The idea is that you cut up the DNA into little pieces. Then you make a gel, a jello like substance, that is about 1/4-inch thick and rectangular in shape about 3 inches by 4 inches. The gel is made in a mold that creates 12 small wells, or holes, on one end of the gel. You then micropippete a small amount of one of the DNA samples into one of the wells in the agarose gel. Then it is placed in a Electrophoresis tank and an electrical current is applied to the gel. DNA is polar, which means it has a positive end and a negative end. So when the electrical current is applied to the gel the DNA moves within the gel. This makes the DNA bands that TV uses in all there CSI shows. This is the Electrophoresis tank.


This is what we got after we took the gel out and put it in the UV ray to see the bands. IT WAS WAY COOL!

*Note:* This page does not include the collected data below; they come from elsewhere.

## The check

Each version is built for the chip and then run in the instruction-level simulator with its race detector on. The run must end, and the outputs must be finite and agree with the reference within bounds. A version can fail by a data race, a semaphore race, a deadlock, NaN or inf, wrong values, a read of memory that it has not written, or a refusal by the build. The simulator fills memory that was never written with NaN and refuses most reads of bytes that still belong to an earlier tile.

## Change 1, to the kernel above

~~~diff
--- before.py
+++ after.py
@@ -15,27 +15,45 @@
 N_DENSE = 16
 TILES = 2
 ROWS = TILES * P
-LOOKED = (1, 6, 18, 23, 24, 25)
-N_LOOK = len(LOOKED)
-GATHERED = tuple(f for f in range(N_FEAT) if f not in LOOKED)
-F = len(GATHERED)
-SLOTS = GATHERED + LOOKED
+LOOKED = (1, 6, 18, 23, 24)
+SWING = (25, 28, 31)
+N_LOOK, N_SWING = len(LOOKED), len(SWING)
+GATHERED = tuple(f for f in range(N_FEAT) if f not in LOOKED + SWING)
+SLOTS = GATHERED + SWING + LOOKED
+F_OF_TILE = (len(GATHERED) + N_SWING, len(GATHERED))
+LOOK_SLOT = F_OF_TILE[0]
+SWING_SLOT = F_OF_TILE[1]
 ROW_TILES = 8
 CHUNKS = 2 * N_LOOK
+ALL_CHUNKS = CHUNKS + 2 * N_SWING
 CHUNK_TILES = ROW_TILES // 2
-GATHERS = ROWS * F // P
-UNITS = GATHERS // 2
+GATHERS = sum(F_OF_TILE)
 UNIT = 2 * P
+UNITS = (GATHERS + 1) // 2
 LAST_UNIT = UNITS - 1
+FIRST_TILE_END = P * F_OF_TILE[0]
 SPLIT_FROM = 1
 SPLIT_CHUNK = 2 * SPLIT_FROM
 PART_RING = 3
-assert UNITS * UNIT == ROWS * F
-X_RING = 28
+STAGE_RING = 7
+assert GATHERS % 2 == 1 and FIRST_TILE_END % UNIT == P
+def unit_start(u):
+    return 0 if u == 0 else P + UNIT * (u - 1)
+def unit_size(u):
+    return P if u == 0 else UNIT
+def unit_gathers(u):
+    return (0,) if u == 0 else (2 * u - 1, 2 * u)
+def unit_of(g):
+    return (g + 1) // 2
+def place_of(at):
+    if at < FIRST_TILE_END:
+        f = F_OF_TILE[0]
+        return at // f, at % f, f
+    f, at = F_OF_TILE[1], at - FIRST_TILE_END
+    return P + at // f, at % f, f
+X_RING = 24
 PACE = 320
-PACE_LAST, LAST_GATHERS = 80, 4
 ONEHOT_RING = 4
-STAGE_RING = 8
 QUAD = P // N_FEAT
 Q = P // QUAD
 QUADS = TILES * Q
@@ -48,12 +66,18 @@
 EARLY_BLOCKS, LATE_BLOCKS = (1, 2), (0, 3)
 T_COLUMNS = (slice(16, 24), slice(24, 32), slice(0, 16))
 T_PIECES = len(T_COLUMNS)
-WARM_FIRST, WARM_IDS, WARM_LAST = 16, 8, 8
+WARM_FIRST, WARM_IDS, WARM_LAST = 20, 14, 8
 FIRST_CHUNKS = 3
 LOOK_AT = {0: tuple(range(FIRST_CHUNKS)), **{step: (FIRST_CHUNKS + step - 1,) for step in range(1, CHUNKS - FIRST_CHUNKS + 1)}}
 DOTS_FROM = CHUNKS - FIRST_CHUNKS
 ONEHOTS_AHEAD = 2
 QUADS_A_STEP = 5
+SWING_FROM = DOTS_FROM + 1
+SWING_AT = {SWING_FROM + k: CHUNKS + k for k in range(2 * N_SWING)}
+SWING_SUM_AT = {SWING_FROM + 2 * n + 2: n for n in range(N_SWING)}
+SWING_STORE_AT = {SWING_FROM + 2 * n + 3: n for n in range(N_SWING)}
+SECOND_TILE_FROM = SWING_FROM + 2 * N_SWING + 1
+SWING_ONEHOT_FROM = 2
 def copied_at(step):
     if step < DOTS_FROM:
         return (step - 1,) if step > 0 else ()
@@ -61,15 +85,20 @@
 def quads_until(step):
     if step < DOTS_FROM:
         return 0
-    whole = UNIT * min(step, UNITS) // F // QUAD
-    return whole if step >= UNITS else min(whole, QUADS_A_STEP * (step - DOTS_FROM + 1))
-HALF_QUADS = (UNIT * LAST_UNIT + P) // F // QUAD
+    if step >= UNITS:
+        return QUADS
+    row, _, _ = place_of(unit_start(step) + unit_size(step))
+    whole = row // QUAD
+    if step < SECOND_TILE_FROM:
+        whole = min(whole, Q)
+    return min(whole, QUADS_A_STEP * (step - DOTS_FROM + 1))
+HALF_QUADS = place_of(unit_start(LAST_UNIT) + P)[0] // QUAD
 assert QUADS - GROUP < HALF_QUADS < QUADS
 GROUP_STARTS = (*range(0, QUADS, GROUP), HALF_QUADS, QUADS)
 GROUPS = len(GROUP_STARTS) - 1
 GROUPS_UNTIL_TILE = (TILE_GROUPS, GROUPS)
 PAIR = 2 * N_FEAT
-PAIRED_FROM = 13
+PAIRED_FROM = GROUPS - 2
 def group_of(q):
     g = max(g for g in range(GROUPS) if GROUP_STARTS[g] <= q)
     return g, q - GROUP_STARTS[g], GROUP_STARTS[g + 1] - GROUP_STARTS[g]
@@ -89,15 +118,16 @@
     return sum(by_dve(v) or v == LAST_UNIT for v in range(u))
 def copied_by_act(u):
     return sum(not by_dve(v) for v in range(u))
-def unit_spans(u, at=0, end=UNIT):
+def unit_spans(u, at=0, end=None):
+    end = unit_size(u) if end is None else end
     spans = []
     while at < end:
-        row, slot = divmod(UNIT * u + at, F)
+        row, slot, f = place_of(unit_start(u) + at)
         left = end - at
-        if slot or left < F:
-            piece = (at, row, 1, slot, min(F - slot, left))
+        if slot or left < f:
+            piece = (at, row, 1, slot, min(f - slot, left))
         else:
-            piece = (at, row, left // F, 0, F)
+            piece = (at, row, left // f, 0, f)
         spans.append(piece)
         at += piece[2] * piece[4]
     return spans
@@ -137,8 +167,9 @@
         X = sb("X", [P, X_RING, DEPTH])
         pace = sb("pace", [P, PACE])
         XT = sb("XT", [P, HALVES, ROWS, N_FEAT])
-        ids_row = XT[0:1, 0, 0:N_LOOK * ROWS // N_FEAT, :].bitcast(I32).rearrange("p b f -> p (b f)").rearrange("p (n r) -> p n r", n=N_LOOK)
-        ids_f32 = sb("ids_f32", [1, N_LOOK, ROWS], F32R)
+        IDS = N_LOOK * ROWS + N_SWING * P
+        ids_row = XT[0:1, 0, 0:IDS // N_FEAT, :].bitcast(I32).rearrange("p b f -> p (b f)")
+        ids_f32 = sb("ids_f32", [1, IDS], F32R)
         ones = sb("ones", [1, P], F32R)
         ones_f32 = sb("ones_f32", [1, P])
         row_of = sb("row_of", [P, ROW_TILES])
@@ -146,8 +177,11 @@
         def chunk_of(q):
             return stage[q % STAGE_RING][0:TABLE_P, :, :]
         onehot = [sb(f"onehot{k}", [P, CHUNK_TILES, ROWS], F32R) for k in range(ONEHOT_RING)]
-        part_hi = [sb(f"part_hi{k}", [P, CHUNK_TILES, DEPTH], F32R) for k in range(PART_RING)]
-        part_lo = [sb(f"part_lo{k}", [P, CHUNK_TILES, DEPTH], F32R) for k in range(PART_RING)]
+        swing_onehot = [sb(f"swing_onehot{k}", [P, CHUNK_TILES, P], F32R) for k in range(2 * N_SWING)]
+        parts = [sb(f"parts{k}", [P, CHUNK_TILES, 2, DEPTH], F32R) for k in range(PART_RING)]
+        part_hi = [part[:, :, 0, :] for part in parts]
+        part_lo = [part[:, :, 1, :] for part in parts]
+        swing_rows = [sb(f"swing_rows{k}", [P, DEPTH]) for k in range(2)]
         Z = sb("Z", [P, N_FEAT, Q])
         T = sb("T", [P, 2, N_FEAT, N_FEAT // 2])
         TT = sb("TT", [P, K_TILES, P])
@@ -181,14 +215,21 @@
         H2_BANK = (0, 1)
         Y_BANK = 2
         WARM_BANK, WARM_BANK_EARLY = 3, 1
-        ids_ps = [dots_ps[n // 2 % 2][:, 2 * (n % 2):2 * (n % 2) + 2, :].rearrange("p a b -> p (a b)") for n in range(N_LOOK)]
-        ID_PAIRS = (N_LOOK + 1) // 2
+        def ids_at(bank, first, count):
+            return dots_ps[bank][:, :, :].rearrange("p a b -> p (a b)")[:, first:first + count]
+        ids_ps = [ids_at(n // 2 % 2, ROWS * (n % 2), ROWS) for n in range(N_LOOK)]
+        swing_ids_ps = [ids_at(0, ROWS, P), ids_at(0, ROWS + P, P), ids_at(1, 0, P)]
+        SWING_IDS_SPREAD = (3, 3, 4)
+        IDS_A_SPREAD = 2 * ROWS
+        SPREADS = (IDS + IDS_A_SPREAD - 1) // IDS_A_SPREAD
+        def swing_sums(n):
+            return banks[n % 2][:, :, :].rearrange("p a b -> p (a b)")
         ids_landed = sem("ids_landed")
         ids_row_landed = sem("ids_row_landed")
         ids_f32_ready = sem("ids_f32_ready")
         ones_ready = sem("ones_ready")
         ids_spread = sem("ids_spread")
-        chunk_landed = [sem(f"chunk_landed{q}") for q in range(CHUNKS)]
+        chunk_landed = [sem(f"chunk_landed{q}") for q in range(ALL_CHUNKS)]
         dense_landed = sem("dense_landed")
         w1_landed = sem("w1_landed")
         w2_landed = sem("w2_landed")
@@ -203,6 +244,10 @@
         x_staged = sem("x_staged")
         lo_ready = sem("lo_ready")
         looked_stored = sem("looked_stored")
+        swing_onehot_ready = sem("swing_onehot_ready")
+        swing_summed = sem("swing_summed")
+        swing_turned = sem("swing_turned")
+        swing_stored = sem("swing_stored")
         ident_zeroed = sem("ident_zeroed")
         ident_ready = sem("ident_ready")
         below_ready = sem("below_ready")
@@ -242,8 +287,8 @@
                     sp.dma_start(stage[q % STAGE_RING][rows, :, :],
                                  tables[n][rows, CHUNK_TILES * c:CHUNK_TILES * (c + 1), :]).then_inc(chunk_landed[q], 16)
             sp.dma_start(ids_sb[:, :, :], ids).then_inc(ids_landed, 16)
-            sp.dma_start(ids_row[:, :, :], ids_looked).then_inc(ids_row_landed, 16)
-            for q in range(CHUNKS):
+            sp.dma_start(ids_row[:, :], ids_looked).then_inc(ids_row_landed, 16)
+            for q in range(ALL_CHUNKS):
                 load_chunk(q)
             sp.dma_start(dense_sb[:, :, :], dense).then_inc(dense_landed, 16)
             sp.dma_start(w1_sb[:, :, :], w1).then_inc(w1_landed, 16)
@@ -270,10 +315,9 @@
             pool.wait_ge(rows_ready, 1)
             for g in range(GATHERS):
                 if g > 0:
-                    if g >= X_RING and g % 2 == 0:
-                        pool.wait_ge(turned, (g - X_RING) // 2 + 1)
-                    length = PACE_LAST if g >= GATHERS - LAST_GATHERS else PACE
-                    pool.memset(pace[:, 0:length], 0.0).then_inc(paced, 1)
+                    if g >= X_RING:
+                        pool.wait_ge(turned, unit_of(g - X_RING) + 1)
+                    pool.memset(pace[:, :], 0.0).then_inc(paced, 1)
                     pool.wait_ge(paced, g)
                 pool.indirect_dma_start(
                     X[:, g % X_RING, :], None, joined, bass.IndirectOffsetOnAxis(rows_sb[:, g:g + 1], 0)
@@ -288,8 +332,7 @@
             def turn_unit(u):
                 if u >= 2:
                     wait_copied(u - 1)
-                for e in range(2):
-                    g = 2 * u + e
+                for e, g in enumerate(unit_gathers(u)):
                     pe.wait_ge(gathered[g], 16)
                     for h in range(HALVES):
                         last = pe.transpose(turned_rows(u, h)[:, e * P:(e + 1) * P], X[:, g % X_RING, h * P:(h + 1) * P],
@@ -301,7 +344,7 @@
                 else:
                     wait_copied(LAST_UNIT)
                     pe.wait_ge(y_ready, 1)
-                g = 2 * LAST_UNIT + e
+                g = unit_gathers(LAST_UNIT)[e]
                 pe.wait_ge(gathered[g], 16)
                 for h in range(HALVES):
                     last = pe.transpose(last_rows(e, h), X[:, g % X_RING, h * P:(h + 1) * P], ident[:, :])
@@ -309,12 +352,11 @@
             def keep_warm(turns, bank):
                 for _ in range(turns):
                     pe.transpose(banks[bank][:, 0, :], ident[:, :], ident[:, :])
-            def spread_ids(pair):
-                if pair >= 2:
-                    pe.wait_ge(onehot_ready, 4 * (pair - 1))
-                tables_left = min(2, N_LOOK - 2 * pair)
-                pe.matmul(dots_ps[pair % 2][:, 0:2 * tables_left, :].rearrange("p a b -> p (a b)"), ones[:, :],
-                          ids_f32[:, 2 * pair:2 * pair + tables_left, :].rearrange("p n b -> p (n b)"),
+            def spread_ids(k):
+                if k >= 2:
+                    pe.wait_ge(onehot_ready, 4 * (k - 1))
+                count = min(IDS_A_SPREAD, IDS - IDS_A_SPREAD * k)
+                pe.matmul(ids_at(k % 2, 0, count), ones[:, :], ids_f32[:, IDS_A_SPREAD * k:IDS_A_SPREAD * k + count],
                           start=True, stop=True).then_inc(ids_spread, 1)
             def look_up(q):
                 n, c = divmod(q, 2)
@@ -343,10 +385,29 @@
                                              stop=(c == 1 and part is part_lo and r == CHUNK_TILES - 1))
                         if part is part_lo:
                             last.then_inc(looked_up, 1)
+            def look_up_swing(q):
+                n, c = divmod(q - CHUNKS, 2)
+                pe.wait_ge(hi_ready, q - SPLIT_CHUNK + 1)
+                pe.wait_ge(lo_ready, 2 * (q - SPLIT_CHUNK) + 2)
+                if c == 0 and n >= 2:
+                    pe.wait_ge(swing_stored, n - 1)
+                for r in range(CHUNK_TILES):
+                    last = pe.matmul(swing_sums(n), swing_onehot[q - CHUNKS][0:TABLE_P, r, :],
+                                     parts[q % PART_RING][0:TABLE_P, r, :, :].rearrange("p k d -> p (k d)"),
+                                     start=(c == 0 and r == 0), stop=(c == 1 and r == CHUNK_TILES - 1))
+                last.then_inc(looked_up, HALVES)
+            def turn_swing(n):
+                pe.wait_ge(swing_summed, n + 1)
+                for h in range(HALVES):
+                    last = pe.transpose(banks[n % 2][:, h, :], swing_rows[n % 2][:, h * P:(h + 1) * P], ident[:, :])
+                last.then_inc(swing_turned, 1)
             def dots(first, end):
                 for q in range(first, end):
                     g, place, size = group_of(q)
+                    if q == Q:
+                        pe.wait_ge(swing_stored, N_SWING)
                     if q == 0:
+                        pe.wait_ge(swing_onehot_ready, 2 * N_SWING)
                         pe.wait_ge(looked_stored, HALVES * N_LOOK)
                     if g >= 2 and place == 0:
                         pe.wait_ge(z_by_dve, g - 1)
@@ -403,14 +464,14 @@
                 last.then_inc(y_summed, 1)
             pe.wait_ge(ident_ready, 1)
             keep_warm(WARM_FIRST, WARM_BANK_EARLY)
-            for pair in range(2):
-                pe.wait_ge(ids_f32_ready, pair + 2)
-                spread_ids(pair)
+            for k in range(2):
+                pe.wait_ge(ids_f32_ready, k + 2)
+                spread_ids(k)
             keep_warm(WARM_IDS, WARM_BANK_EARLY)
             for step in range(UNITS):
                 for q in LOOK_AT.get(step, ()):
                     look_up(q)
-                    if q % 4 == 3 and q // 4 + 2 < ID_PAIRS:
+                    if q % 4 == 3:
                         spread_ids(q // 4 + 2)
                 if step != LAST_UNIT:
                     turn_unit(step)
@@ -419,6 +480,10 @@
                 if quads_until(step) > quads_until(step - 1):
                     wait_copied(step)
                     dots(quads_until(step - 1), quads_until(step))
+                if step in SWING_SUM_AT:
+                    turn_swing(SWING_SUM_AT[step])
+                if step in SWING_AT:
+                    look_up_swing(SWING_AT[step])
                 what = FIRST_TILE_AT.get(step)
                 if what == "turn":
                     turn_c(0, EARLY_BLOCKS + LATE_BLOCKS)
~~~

This is all we could do this week. next week will run a PCR, a way to reproduce the gene of interest in great amounts.

We ended the day having a discussion on inquiry learning and how we could incorporate the inquiry process in our classes. All teachers in my group realize that what we are doing would not be entirely possible in a basic biology class. Most of us, including me, do not have the tools or equipment for most of what we are doing. But we do take away our experiences with these procedures and an understanding how important it is to allow students to dig and figure out things on there own. This way they are engaged and when they are engaged they are learning.